Our guesses are therefore wrong most of the time - by a little or a lot. All persons with the same characteristics (on these two independent variables) will get the same guess. If we want to make more advanced guesses we need to bring in more variables in the model.

Comparison between the values calculated by hand and automatically predicted values

Regardless of our method for arriving at these values, the result should of course be the same. We saw that men with a master's degree were expected to earn 46780 dollars per year in our manual calculation, and that a woman without a degree were expected to earn 3574. We can now compare these values with those that we got automatically. We calculate the average for our guess, for all combinations of the two variables, using the command table.

In [4]:
table degree sex, contents(mean guessedincome)
r's highest    |  respondents sex  
degree         |     male    female
lt high school | 14224.62  3575.047
   high school | 22363.22  11713.65
junior college | 30501.82  19852.25
      bachelor | 38640.42  27990.85
      graduate | 46779.02  36129.45
            NA |                   

Men with the highest level of education are expected to make 46799 dollars per year - a dollar less than what we calculated by hand. The reason it is not exactly the same is that we in our manual calculation did not include all decimals. We guess that women with the lowest level of education will earn 3575 dollars, one dollar more than in our manual calculation, again because of the decimals.

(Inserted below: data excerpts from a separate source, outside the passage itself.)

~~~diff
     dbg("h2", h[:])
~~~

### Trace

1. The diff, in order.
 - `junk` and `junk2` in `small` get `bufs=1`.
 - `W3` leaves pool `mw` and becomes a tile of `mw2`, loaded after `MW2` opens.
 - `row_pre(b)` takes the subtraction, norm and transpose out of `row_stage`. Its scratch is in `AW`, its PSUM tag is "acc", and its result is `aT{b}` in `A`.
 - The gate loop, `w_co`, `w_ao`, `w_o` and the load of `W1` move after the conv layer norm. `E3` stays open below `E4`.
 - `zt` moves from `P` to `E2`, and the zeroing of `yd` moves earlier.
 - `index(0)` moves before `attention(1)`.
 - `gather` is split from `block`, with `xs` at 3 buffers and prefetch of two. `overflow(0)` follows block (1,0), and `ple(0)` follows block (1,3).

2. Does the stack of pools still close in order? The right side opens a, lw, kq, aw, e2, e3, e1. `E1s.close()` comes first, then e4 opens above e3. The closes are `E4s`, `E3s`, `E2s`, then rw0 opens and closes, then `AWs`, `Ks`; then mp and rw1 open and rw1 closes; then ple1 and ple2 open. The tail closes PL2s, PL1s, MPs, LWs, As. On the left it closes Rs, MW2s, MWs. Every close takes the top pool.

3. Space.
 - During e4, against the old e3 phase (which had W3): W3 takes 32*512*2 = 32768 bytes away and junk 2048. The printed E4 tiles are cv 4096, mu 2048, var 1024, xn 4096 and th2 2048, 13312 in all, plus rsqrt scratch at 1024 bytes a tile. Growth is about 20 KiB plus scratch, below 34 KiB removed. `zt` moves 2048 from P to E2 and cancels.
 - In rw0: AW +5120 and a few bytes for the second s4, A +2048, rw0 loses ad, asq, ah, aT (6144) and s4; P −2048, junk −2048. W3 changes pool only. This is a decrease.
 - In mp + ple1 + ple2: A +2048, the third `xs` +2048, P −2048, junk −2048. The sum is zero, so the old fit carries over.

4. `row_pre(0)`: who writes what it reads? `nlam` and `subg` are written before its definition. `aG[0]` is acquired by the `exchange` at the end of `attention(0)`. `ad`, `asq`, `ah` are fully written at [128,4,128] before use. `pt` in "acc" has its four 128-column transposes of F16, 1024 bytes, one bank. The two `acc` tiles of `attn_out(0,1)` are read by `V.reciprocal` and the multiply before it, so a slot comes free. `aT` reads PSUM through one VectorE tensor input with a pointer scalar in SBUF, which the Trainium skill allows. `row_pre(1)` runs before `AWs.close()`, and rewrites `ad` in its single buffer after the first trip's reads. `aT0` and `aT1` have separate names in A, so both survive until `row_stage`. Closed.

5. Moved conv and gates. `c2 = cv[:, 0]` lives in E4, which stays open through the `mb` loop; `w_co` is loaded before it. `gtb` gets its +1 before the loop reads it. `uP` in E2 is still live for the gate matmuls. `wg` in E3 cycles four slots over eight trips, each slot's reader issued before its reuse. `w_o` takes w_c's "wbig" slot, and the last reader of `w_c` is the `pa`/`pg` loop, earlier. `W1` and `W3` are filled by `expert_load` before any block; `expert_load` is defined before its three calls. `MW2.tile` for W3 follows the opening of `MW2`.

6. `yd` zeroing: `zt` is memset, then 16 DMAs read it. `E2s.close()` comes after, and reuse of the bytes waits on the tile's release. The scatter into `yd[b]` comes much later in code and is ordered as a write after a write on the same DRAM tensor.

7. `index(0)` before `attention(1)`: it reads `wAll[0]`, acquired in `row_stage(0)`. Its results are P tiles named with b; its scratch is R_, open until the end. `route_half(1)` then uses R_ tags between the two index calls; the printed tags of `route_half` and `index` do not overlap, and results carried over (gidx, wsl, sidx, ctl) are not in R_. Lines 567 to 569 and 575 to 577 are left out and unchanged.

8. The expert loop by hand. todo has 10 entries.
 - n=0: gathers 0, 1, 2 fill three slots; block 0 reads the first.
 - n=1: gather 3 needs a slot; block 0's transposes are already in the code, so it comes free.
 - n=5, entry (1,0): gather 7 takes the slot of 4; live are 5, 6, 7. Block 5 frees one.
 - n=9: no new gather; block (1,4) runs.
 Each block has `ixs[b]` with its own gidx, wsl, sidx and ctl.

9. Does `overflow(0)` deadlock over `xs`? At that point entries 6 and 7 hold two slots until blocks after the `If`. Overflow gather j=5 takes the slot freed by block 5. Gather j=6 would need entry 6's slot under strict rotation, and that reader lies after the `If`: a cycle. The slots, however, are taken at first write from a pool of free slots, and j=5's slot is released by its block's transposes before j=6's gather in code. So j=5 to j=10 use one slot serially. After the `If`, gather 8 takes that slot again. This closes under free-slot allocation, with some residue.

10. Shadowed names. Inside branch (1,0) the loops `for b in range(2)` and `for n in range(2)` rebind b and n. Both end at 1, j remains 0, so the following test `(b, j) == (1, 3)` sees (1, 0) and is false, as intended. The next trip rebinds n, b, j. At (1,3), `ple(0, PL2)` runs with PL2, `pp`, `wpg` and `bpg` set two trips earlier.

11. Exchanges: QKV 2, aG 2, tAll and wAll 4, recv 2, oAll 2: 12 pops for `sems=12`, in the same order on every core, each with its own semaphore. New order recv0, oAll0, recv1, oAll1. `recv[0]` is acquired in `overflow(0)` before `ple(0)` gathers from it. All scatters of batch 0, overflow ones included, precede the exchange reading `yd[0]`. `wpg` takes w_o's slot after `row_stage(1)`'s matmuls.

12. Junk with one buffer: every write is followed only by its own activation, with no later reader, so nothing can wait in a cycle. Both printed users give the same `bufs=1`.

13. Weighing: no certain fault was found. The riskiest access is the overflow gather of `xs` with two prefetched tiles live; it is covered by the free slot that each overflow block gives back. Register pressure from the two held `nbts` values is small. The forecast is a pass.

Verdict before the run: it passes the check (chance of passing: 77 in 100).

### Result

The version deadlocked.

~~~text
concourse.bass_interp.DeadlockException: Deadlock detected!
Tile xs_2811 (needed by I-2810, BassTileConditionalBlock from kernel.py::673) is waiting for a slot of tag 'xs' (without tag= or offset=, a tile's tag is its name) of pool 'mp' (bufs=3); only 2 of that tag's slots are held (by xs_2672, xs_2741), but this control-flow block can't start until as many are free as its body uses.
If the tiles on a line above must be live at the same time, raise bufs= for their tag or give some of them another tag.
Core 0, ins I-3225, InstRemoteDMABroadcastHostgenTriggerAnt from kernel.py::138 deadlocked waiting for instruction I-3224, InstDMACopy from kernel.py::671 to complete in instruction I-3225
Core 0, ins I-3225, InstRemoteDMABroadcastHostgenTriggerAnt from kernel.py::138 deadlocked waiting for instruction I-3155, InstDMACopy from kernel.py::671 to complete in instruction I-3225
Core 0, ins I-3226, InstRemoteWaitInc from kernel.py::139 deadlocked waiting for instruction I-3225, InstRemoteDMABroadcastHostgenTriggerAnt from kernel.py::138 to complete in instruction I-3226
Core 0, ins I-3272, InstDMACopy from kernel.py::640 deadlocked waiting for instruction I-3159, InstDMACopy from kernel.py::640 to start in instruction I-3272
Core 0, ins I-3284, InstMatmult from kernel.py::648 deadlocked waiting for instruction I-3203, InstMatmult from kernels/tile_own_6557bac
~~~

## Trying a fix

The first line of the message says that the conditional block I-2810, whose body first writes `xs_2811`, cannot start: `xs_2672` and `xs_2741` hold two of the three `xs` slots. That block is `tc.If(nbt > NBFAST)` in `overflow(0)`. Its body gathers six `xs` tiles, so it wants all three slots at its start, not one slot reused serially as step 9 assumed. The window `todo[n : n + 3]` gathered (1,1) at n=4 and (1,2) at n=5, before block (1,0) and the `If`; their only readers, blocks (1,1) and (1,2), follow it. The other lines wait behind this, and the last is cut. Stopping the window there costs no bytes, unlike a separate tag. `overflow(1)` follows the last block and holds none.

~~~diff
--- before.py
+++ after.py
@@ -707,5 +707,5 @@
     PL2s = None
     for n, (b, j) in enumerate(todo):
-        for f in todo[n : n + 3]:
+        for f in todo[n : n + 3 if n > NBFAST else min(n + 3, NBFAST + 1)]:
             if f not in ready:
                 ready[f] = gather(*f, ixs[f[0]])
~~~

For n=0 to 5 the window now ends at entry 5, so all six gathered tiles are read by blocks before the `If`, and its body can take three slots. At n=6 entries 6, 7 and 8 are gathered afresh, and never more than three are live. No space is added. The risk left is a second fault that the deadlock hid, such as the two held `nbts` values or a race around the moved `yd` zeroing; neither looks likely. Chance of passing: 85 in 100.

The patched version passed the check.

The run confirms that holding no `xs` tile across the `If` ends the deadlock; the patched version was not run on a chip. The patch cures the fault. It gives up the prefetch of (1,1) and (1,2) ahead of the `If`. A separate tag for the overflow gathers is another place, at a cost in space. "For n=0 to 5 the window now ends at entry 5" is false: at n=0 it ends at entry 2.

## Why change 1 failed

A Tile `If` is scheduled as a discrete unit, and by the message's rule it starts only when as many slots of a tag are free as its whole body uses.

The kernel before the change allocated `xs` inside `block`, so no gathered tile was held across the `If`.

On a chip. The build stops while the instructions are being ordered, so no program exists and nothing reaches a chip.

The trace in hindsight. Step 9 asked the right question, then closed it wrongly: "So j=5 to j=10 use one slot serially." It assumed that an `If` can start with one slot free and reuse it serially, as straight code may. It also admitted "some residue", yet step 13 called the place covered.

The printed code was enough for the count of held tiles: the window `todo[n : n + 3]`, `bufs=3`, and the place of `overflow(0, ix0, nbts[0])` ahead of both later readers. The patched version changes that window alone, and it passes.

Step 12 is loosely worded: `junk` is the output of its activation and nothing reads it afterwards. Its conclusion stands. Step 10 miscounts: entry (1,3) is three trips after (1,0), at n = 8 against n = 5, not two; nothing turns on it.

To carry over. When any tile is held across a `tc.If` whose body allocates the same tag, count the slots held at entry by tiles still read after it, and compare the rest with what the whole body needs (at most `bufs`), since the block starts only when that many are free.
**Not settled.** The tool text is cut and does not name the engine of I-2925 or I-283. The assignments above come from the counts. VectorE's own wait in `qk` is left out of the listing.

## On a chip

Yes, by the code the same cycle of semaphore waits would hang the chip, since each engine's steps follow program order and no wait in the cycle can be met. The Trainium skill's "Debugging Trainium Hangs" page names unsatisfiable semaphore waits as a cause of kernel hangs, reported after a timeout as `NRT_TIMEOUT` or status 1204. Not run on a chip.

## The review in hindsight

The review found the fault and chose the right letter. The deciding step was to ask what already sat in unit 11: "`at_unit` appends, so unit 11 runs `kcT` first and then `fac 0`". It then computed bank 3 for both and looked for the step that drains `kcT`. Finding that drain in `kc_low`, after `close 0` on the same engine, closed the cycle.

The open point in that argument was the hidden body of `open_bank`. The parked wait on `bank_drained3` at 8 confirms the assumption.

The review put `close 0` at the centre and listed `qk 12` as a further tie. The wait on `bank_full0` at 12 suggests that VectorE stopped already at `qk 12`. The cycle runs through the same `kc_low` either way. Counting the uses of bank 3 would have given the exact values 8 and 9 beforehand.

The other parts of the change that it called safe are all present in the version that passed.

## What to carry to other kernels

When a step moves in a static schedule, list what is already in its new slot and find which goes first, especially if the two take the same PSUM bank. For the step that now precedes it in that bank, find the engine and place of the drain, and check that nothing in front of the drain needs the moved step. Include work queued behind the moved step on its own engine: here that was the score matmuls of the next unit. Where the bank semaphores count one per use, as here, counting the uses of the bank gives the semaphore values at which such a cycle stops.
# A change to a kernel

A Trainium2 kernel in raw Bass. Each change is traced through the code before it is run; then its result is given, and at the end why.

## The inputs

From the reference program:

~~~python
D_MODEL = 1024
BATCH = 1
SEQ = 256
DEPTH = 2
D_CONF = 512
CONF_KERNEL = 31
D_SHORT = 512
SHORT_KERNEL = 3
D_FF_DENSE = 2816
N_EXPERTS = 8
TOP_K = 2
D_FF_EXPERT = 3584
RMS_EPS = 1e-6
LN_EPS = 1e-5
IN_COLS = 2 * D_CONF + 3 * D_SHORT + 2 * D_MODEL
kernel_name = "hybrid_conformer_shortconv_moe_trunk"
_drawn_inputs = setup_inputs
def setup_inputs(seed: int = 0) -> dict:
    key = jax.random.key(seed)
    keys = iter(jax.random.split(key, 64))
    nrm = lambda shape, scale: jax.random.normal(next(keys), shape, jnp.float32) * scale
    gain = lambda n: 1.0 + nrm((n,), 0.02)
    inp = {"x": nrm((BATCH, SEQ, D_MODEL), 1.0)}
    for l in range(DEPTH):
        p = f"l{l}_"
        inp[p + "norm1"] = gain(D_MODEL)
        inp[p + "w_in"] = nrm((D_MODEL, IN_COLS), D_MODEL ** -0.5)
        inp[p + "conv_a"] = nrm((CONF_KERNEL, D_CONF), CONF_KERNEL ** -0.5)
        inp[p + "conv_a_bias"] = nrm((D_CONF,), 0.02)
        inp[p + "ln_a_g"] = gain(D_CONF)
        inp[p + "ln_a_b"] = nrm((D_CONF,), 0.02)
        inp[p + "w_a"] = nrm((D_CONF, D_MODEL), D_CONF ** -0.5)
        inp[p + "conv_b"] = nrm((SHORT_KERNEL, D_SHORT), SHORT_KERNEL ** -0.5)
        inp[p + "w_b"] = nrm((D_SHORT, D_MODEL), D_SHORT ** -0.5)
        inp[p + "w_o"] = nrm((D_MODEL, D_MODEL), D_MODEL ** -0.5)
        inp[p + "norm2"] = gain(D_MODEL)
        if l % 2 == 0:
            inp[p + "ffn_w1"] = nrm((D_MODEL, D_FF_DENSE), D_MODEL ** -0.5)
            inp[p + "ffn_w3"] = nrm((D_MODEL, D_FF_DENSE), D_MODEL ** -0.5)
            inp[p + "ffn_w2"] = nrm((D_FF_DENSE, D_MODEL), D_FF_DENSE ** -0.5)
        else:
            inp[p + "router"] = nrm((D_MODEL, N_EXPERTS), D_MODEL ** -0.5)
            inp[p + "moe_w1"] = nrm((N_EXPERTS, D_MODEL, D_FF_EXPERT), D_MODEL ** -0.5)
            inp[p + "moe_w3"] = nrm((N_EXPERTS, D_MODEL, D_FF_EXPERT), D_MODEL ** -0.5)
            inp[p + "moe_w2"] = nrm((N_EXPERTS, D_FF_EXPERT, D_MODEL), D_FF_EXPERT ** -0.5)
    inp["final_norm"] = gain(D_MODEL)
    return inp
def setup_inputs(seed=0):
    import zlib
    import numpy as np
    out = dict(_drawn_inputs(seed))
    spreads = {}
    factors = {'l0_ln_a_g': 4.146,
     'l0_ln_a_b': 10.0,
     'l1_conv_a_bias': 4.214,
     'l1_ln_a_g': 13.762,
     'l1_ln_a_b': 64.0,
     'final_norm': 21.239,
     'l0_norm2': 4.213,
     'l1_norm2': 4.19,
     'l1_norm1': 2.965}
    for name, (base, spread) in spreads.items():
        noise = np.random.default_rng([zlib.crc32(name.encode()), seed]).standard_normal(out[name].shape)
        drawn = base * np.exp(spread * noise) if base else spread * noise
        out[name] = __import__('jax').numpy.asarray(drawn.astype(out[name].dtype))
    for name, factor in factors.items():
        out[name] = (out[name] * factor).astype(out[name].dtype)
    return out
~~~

Predicted values are often interesting in order to make a more concrete connection between our model and substantial issues. It might, for example, be more pedagogial to showh how highly educated people are expected to differ from people with no school, rather than to say "the coefficient for educatinon is 8139". Sometimes it is also interesting to compare our guess with reality to say which observations that are (so to say) over-performers and under-performers.

The equation can be expanded as needed, dependning on the number of variables we have. In this example we only had two variables, education and sex. If we for instance would add age the equation would be slightly longer:

$iincome_i = \alpha+ \beta_1education_i + \beta_2sex_i + \beta_3age_i + \epsilon_i$

The aim of a regression analysis is, to summarize, to try to estimate what the best values of $\alpha$, $\beta_1$, $\beta_2$ and $\beta_3$ might be, and this is (among other things) whas is showed in the regression table after a regression analysis.

Finally, the equation can also be used to make guesses where we don't have the correct answers. For instance, it is easy to make a model that shows how results in presidential elections are affected by economic growth, the popularity of the president, and more. We then of course use historical data when we construct the model. But then we can add current data into the equation, and get an informed guess about what will happen after the next election. The procedure is just the same.